I was in a similar situation. When my husband and I were engaged a year before we were married, I was easily frustrated by his mom! She was such an arrogant & controlling person that it was impossible to make her understand the American life…
- She would always ask us where we were going and why
- What did we do and what did we spend our money on
- Everytime she saw us, she’d continue to lecture us about life (my husband and I are adults and clearly we don’t need any lecturing about life).
- She would always call my husband’s phone all the time asking him to do favors for her (pure laziness I tell you!)
- One time my husband came home from work tired, and right when he was ready to go to bed, she walked in his room and asked him to put gas for her car (really selfish). His dad would pull stunts like that too not as severe.
- My parents in law are MONEY HUNGRY so yes, they’re greedy and even though they have money, they try to talk my husband into paying for most of their things such as their car and credit cards
- when we told my parents in law we were moving out, they went hysterical and kept lecturing us about living with them and save our money (but I’d much rather save myself from my crazy MIL!)
- Last but not least, there are a lot of hurtful things my MIL did to me that I can’t forgive her for.
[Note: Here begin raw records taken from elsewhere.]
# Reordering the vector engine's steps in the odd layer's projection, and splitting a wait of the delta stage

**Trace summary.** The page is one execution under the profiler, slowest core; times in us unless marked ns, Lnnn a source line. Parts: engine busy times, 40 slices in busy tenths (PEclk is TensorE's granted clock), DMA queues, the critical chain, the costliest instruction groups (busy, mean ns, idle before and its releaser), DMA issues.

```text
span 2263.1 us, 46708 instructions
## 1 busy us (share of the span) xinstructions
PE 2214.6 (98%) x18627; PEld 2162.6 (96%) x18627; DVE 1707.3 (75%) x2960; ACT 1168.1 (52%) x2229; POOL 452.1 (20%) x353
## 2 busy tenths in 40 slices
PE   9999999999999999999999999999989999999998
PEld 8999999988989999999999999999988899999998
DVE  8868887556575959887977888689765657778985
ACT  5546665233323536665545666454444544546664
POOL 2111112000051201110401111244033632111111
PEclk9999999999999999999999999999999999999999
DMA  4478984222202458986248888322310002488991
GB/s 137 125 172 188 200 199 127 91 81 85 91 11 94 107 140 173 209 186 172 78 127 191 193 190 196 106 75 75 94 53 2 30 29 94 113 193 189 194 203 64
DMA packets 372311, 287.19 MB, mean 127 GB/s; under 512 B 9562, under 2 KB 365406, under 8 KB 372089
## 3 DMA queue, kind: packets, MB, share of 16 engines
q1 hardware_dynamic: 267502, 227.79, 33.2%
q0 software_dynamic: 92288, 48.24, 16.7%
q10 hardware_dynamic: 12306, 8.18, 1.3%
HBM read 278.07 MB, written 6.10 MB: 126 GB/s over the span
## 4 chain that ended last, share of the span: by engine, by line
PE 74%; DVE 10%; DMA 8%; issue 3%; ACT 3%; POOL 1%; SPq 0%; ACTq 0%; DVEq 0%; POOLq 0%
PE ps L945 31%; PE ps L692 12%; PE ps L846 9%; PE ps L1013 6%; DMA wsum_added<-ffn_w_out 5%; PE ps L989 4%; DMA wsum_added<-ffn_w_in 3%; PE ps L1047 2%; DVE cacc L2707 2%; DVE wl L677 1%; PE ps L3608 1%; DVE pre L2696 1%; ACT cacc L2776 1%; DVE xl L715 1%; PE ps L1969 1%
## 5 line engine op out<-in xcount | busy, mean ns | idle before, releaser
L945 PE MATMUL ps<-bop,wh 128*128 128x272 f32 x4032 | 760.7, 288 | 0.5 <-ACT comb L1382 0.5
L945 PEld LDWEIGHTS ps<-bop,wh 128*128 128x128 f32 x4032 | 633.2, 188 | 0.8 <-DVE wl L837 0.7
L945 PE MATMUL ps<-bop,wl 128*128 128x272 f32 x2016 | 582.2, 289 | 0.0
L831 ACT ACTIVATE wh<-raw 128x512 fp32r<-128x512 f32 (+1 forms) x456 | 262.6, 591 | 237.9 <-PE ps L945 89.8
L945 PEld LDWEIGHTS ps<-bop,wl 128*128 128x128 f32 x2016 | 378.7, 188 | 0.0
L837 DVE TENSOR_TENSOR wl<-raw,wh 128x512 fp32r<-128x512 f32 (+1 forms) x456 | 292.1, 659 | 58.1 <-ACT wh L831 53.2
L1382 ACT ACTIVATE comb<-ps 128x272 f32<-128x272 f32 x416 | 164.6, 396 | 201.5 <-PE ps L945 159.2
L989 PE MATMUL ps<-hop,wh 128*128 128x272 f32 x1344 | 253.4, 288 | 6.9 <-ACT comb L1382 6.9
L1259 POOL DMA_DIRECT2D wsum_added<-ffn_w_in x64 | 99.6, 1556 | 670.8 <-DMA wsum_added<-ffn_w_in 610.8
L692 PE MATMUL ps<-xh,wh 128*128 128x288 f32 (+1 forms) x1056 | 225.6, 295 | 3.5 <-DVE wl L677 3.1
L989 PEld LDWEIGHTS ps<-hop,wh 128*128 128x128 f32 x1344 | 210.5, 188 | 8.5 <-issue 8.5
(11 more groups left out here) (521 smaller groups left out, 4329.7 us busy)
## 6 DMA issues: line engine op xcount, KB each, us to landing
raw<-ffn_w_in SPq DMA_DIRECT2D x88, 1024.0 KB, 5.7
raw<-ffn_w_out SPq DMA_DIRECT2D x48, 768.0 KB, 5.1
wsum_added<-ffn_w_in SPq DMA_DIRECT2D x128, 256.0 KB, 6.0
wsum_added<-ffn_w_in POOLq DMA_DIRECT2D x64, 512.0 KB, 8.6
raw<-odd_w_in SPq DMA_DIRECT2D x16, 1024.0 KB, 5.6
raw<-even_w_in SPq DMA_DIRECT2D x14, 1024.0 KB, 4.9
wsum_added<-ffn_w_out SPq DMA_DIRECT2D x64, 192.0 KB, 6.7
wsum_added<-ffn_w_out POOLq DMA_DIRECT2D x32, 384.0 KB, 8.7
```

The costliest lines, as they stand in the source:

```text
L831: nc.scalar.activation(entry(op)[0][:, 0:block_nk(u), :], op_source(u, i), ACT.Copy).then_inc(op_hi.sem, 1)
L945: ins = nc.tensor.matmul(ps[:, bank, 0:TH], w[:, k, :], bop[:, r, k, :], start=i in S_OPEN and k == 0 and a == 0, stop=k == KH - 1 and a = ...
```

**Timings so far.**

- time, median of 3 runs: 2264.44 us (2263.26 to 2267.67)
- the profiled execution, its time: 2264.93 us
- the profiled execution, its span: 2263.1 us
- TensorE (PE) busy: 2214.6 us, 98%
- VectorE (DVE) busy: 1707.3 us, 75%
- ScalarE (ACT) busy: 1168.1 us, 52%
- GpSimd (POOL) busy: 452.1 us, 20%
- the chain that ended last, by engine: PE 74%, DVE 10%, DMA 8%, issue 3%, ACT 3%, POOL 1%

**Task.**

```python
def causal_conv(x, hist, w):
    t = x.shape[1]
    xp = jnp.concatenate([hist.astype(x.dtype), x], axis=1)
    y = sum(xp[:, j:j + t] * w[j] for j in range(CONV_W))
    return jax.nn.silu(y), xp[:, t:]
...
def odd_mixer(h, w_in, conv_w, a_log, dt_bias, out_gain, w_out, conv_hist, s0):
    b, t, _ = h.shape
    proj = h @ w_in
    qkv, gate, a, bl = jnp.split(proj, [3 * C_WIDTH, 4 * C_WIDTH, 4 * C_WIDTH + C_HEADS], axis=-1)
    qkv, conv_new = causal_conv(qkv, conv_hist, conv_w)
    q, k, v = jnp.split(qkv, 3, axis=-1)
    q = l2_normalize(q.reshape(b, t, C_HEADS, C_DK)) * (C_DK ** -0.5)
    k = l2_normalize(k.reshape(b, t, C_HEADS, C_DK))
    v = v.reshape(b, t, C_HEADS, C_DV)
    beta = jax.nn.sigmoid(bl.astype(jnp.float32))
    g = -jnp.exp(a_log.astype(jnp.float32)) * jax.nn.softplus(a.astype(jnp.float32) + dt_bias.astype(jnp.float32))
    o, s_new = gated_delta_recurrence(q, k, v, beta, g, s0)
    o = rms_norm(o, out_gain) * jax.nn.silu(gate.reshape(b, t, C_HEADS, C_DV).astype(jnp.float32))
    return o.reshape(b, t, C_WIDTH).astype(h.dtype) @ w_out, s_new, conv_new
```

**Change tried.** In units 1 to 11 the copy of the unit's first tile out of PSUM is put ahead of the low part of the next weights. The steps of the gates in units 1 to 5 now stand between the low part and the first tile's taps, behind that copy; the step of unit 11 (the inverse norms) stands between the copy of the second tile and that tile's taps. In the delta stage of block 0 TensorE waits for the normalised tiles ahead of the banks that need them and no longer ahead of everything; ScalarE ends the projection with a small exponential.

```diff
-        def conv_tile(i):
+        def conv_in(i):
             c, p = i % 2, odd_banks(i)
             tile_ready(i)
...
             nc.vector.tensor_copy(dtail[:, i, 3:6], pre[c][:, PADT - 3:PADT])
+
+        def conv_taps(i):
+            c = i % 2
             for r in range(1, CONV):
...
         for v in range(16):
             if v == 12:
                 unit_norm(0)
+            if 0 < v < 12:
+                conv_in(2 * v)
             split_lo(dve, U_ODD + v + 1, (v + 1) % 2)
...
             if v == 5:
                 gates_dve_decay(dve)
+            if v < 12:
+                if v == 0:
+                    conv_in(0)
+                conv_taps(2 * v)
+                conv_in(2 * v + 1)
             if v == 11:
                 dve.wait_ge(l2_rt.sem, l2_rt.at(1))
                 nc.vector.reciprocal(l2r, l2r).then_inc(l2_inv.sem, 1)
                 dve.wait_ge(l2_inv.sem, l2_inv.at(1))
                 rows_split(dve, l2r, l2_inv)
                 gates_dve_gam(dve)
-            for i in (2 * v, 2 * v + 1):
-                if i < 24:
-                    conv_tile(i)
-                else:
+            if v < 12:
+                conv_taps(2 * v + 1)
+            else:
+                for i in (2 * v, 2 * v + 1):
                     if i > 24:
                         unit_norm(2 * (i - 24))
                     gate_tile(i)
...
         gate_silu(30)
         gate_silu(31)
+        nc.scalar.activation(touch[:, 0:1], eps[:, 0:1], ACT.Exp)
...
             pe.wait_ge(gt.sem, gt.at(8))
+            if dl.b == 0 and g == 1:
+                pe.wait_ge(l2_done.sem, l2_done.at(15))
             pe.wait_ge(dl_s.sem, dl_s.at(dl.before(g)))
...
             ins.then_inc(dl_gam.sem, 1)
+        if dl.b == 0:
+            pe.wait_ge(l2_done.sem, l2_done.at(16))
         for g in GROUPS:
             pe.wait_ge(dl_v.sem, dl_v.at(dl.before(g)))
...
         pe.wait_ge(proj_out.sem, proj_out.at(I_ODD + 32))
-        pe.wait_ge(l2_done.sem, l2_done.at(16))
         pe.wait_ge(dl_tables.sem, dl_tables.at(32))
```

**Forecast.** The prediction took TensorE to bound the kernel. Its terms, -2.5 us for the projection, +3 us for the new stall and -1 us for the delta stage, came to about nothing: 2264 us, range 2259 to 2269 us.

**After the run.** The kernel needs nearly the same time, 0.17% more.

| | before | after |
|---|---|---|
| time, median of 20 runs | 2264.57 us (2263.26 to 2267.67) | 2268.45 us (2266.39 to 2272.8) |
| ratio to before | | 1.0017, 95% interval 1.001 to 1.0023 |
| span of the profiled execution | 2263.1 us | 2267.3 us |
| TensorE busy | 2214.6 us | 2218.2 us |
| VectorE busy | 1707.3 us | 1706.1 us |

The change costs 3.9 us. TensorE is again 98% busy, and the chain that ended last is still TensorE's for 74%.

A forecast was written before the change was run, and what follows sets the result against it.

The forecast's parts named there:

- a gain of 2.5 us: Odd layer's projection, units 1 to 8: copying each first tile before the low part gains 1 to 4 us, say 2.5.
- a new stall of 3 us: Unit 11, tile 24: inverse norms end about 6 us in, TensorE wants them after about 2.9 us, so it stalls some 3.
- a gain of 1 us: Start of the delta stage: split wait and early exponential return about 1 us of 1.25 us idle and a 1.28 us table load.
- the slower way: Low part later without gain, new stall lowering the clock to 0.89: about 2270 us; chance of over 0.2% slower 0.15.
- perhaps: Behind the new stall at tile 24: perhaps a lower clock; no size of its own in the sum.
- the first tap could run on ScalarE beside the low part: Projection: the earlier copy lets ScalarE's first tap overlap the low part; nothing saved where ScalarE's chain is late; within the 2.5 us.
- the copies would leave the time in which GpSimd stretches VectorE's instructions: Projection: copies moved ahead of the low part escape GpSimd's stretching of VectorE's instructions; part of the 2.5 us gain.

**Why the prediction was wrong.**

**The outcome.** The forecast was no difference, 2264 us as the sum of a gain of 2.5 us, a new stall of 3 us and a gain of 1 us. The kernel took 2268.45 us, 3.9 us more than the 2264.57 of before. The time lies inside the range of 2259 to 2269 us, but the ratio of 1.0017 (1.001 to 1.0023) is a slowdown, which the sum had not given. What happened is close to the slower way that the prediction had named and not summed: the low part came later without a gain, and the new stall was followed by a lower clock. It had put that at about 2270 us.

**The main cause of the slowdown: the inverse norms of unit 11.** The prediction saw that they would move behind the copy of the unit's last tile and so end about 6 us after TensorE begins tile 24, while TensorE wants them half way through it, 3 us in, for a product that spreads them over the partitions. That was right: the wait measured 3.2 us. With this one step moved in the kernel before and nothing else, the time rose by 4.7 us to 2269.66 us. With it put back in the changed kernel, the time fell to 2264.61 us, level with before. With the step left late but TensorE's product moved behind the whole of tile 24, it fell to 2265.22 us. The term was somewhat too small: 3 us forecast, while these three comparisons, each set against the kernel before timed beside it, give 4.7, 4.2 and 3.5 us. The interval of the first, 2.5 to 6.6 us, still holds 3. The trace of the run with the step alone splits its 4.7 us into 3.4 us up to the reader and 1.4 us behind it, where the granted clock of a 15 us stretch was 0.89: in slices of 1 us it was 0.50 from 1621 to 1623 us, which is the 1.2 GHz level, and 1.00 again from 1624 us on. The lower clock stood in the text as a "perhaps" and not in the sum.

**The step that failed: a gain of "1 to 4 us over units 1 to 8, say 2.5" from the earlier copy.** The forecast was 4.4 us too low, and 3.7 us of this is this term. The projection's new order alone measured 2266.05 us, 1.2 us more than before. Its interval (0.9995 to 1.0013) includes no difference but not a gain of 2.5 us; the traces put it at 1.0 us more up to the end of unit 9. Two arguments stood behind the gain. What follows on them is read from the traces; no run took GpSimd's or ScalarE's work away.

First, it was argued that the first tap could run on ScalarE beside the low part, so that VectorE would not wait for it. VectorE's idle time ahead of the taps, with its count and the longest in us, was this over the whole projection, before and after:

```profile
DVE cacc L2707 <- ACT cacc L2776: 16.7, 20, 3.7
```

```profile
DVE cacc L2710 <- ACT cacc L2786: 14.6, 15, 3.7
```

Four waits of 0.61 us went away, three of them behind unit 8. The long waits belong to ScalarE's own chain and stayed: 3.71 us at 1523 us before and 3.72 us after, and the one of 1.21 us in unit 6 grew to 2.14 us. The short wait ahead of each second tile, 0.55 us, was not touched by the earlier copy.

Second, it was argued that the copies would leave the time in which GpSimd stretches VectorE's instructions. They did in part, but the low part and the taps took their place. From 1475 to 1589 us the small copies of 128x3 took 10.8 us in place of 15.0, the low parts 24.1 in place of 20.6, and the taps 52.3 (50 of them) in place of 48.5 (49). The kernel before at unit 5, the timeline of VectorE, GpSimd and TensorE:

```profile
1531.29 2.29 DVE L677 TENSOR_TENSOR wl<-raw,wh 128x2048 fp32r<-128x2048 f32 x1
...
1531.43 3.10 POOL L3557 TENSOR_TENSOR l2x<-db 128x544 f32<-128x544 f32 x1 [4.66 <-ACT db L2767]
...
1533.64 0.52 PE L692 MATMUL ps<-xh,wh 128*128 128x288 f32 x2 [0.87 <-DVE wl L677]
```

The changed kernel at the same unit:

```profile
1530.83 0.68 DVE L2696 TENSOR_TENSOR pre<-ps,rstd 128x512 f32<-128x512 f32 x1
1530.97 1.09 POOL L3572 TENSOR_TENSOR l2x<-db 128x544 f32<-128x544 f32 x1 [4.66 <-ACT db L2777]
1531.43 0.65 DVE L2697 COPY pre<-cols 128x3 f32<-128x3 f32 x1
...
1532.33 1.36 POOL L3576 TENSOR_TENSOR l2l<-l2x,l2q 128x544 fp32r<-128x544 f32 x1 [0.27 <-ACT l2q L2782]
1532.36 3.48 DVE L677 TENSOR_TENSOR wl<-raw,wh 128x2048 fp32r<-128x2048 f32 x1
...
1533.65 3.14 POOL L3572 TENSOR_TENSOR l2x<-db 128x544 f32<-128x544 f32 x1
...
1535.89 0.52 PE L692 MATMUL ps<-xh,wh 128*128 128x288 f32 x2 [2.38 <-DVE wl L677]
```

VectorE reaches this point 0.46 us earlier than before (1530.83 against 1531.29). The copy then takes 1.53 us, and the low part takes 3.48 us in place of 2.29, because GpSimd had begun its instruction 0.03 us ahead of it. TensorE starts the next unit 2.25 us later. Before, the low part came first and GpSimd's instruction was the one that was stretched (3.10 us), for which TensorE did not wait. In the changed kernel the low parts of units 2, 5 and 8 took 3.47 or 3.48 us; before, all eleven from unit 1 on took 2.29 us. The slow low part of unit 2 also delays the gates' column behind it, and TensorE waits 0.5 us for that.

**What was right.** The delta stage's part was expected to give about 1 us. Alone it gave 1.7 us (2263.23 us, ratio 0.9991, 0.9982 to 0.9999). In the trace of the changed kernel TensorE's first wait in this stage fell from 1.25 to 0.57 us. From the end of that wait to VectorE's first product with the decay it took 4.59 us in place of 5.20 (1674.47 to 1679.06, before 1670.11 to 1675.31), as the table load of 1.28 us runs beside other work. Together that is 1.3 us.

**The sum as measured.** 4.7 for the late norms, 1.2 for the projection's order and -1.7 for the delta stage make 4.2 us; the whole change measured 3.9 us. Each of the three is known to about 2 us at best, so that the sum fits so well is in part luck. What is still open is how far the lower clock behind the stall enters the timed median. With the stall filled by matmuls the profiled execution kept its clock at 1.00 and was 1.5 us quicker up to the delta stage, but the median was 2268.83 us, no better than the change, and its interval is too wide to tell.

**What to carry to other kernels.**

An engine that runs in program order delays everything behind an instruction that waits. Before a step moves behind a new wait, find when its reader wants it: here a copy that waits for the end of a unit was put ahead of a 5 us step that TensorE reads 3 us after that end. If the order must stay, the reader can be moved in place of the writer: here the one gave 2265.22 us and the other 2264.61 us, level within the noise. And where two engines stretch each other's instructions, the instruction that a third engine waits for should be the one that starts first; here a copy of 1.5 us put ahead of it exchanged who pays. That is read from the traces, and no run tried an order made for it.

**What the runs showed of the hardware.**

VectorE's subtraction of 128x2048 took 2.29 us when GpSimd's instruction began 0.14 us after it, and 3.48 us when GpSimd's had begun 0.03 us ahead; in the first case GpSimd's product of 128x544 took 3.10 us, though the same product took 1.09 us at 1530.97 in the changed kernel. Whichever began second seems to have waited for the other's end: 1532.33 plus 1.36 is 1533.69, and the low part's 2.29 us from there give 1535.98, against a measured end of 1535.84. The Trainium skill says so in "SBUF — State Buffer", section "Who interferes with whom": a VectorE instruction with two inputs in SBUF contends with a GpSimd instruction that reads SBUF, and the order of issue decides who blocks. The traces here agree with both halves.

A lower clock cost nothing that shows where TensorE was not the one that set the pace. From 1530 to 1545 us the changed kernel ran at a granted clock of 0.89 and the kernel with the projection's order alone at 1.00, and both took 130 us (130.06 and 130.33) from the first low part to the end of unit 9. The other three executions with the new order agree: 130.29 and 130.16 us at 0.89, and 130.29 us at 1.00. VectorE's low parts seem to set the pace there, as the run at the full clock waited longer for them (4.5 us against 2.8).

Needless to say, I won’t mention what but let’s just say she took a portion of my heart and permantly deflated it. She’s crazy, arrogant, selfish, and a coniving liar.
So 2 months before my husband and I were going to get married, I told myself, I have to talk to my husband about how I feel before he marries me. So we did and I assure you, men will never undertand a woman’s point of view especially when it is about his parents. It was a difficult discussion because I saw in his eyes he didn’t want to accept the truth. So I told him “I’m NOT asking you to choose, I’m asking you to set limits on your mother’s actions. If you can’t do that, then I can’t marry you. But keep in mind that when I’m no longer in your life, your mother will NEVER be able to give you the kind of love I’m giving you!” Whew! It sure felt good to let everything off my chest. After that, my husband finally stood up for himself and set the tone clearly to his parents! A’llelujah!
So the only person that can really fix a mother-in-law situation is your husband! He has to set the tone otherwise MIL will keep haunting your relationship. She needs to know her limits, that’s all.